Extract 'She is funny and puts herself down, but in a funny way, so it’s okay'

Mia Döring shares an extract from the new Sunday Miscellany: A Selection 2018-2023 which is nominated in the An Post Irish Book Awards TheJournal.ie’s sponsored category.

I wrote this piece, not really realising it was a “piece”, in the early exploration of writing my memoir Any Girl. I was writing short vignettes about this and that and seeing where they took me. Some developed into something that was funnelled into the book and some didn’t, like this piece.

It was a choppy rushing out of words as I stepped back into my teenage years and the pain and beauty therein. The courage and fragility, the vulnerability and insecurity. It didn’t fit anywhere in the book, in the lyrical, poetic form it had taken, and I left it sitting in a folder for a couple of years.

I was mooching around in that chaotic ‘writing’ folder one day and came across it and thought, you know, other people might relate to this, and actually, I want to read this out loud, and sent it to Sarah (Binchy, editor/producer of Sunday Miscellany).

SHE WAS PLAIN brown hair and weighs eleven stone, which she finds repulsive. In her diaries: poetry and drawings. Over blue Bic pen swirls of horses’ manes, she has written, over and over, lists of things she must achieve: lose weight, stop eating, get a boyfriend.

Be interesting. Nothing is enough. Nothing she can offer is enough. Nothing she has to give is enough.

She helps, she is afraid, she wants to be useful. She hovers. She hopes.

She writes gratitude lists. She apologises, she says sorry, she excuses herself.

Playing, as a child, she had to be urged by adults to take part. One time, a friend’s mother overheard her talking to a doll as if the doll was a real baby. She and the friend’s mother made brief, sudden eye contact as the mother smiled her way up the stairs of her home. Shame stung and suffocated, and although she continued playing in that house, she would never let go to that extent again, she would never lose control like that again.
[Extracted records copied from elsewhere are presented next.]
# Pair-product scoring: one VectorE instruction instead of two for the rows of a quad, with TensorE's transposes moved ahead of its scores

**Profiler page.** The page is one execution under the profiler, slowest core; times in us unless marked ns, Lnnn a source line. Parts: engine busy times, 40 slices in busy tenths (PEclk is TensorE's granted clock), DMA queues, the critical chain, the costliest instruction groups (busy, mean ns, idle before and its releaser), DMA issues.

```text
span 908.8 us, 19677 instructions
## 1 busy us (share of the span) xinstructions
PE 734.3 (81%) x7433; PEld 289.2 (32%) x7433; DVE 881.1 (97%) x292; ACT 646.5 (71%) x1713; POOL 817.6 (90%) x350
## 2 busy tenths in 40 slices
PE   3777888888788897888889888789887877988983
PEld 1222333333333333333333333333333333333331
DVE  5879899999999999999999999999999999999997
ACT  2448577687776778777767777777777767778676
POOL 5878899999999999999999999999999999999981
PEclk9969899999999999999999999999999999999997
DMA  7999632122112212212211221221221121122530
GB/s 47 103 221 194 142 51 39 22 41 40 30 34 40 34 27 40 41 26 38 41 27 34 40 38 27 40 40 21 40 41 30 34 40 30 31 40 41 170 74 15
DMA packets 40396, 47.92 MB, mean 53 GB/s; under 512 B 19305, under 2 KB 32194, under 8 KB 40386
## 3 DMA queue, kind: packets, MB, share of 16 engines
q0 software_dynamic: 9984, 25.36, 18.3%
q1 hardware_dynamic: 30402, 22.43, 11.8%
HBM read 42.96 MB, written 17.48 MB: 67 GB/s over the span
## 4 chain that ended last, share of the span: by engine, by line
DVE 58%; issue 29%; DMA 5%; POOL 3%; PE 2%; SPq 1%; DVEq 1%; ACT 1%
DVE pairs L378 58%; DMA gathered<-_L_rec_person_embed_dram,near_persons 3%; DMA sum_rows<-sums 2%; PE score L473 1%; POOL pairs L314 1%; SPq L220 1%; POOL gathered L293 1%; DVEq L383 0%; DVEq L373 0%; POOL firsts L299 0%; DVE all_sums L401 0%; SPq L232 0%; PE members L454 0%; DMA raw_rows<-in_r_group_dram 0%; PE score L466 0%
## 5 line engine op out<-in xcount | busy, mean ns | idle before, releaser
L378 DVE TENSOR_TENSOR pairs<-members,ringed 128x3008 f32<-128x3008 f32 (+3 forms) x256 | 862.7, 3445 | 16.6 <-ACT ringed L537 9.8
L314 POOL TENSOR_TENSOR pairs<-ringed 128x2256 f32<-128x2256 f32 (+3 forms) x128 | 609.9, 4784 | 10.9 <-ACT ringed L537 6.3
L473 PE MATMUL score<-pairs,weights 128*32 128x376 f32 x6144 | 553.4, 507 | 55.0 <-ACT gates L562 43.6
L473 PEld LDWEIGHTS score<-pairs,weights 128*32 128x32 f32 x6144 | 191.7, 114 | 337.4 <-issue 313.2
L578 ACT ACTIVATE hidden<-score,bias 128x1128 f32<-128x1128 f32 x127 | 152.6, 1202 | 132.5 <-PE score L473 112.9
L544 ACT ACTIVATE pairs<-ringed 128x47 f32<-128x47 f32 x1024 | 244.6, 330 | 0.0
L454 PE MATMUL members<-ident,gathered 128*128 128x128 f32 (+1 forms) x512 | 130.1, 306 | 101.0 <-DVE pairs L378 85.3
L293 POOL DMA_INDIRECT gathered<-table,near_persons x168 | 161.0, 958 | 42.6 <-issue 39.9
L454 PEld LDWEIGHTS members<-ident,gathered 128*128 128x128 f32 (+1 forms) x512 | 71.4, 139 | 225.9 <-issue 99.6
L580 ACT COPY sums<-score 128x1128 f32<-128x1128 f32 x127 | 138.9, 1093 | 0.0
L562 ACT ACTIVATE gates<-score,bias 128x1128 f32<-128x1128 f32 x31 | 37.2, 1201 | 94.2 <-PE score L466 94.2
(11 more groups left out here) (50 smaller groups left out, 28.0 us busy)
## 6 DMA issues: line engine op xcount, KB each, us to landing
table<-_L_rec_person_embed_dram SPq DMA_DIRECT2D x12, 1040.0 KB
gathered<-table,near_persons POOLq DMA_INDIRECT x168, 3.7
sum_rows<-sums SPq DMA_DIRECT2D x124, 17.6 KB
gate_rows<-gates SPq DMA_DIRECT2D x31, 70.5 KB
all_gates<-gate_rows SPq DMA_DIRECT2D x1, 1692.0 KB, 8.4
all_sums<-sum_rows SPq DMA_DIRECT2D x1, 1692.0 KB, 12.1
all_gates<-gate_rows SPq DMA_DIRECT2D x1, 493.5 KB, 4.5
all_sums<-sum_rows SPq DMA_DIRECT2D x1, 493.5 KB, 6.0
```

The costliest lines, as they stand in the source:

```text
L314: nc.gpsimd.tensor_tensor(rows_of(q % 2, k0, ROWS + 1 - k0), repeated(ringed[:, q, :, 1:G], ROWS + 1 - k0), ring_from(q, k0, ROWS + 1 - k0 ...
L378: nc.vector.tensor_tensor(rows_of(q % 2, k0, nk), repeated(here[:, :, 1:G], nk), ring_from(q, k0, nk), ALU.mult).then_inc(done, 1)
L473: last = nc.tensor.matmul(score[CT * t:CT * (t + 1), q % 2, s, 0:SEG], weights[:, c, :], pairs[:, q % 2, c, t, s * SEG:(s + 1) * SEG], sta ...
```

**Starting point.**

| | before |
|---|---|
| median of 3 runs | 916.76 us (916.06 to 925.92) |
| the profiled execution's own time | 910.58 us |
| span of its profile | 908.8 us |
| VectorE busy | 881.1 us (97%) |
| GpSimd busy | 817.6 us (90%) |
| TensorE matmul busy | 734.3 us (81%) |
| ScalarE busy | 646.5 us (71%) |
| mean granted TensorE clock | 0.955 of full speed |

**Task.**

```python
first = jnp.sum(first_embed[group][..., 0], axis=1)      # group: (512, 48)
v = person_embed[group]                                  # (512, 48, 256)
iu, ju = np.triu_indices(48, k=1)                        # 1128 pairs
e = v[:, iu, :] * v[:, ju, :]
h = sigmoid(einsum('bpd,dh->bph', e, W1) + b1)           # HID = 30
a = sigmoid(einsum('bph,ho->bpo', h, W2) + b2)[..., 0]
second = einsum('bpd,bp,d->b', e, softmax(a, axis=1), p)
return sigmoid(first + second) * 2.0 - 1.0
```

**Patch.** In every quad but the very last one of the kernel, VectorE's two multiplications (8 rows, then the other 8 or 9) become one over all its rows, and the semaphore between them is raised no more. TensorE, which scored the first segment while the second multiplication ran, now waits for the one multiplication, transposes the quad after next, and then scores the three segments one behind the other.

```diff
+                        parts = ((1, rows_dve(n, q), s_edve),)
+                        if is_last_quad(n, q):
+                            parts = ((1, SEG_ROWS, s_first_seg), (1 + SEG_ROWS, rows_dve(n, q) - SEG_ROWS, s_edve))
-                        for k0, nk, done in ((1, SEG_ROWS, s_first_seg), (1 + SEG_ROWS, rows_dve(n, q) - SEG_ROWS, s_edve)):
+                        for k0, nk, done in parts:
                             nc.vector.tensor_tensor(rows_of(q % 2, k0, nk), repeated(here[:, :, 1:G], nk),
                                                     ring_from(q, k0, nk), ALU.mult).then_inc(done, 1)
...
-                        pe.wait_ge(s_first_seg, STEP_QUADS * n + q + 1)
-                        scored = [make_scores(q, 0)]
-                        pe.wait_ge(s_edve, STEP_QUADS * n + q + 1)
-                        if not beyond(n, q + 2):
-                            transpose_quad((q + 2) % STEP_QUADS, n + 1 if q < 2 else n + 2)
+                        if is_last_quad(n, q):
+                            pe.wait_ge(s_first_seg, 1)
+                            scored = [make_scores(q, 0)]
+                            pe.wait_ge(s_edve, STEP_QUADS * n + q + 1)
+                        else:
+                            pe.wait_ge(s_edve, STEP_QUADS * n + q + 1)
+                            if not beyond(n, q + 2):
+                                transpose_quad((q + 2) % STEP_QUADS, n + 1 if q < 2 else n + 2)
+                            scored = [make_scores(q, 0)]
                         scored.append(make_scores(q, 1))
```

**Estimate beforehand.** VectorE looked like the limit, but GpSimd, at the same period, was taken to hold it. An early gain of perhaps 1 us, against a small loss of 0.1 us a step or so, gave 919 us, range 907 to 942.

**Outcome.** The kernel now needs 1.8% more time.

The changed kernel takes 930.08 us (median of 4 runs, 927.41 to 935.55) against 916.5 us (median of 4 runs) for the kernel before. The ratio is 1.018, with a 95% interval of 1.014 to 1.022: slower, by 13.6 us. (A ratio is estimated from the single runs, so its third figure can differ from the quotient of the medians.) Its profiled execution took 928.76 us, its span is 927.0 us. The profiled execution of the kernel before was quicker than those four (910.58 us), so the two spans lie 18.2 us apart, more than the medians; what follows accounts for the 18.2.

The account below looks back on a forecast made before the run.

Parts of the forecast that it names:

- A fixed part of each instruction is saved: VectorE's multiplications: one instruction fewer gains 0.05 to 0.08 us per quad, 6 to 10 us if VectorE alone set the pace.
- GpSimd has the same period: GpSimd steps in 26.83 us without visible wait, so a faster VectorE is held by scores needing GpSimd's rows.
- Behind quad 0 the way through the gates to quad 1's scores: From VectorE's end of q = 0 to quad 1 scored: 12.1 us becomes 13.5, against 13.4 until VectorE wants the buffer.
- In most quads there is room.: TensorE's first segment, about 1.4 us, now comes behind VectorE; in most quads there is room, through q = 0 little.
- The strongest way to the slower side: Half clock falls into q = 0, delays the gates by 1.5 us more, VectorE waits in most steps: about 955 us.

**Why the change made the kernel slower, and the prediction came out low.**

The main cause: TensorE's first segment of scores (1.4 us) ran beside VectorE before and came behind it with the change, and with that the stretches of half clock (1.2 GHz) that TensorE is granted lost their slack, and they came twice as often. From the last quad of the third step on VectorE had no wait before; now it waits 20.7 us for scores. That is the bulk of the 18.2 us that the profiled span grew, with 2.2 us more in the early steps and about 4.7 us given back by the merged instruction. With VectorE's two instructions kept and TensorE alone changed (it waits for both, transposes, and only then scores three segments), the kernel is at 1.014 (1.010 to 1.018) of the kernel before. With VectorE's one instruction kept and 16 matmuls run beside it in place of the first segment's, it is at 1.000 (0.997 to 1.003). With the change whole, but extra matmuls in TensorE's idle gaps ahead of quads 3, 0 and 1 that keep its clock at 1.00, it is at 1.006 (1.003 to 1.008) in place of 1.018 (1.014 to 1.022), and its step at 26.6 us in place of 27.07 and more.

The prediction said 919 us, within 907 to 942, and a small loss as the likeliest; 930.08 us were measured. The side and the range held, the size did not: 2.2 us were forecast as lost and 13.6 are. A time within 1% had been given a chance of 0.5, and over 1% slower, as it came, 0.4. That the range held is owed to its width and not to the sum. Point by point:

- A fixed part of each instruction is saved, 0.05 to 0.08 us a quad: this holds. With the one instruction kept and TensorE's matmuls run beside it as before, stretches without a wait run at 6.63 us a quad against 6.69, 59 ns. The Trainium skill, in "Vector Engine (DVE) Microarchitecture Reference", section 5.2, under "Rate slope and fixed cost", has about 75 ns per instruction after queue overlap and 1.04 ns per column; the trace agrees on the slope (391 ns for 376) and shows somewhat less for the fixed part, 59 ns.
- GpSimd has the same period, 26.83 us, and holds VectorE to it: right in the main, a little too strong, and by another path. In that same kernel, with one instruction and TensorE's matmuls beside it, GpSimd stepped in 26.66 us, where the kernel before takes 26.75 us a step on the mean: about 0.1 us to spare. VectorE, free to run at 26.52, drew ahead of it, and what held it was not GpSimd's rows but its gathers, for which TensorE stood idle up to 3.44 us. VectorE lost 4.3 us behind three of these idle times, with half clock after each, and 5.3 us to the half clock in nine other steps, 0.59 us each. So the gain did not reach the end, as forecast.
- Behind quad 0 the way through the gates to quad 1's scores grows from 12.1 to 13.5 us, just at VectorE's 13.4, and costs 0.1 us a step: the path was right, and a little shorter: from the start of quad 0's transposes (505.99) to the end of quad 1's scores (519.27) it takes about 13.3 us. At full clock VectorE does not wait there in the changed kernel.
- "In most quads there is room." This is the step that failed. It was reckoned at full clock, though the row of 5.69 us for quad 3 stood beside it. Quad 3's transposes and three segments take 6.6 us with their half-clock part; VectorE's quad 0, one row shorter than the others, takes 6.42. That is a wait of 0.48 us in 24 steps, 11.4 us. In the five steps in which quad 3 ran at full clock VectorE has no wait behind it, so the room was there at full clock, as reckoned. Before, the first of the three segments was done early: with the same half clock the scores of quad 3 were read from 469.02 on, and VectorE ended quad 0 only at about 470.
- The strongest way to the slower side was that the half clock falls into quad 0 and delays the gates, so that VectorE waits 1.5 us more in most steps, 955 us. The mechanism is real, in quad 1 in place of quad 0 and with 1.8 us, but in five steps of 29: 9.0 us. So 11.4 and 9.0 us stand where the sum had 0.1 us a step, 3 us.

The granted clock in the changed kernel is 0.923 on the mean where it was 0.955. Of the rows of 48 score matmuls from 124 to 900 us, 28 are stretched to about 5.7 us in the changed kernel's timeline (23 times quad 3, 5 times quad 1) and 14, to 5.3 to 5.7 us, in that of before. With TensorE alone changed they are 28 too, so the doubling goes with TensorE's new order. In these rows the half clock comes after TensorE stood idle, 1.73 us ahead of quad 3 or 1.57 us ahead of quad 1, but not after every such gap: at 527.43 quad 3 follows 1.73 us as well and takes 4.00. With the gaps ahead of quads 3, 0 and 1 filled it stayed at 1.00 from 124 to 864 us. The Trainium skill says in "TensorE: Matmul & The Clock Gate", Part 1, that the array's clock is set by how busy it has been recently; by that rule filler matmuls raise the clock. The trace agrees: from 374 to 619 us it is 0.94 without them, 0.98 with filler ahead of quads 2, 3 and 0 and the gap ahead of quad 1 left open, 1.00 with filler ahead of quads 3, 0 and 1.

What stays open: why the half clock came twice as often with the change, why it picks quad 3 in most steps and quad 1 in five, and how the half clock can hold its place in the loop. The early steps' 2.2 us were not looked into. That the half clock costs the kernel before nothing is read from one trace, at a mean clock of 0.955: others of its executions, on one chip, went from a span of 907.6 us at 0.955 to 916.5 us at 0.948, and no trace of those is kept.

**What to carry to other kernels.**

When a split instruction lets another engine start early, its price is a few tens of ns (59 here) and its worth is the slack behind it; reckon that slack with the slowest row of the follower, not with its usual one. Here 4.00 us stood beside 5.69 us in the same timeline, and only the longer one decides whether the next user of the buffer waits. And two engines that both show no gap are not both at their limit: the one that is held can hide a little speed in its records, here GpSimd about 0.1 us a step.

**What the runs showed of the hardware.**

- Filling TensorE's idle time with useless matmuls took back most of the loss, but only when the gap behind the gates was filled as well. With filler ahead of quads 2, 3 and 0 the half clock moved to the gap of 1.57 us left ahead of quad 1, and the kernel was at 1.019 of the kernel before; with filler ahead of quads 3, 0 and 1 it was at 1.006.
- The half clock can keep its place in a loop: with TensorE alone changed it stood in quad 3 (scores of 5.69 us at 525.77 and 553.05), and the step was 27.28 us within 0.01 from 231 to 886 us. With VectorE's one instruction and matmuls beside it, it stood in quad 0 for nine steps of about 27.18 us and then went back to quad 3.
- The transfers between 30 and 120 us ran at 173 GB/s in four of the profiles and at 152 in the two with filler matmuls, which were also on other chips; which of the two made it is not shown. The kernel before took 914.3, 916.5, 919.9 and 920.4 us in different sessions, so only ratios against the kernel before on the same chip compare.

And then the time came for parents to stop organising playdates, and then the time came for street playing to stop, and although she didn’t know it then, one summer day she called into neighbours for the last time, she eventually played her last play in the green, cycled her last cycle home.

9781848409040 (1)

She makes up fake social activities so she doesn’t look like a loser, even though she isn’t a loser and isn’t even sure what a ‘loser’ is, anyway. She befriends the outcasts, the unpopular, the unwanted, the laughed at, the excluded. She goes on walks with them at lunchtime and feels sorry for them, like she is a charity worker, and also grateful, so grateful, for them.

‘A softie’

Her heart aches with empathy and she wishes she wasn’t so soft. Such a pushover. So weak. She wishes she had a bit of the edge and harshness some 308 of the Cool Girls have, some of their bite. She will never have their bite. She does have bite, she doesn’t realise she has bite. She will get bite eventually.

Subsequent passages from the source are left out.